Collection entries

BEGIN

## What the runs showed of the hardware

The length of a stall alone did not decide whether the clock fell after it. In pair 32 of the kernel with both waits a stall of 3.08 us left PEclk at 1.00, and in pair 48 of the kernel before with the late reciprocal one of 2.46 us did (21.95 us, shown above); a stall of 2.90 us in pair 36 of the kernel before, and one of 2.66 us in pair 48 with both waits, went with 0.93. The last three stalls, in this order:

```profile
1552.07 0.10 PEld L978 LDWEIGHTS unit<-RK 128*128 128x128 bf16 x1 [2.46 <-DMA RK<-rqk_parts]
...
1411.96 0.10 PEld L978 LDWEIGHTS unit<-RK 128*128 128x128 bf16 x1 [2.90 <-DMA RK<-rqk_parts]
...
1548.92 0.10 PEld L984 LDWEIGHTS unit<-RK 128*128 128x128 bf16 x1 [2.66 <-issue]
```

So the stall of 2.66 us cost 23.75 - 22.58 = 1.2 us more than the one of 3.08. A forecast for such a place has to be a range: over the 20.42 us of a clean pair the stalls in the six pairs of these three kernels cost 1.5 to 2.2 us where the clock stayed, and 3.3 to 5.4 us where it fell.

END

WHAT THIS TASK INVOLVES –
Take the entries above and copy out all lines with the string "unit".

RESULT OF THE TASK –
1552.07 0.10 PEld L978 LDWEIGHTS unit<-RK 128*128 128x128 bf16 x1 [2.46 <-DMA RK<-rqk_parts]
1411.96 0.10 PEld L978 LDWEIGHTS unit<-RK 128*128 128x128 bf16 x1 [2.90 <-DMA RK<-rqk_parts]
1548.92 0.10 PEld L984 LDWEIGHTS unit<-RK 128*128 128x128 bf16 x1 [2.66 <-issue]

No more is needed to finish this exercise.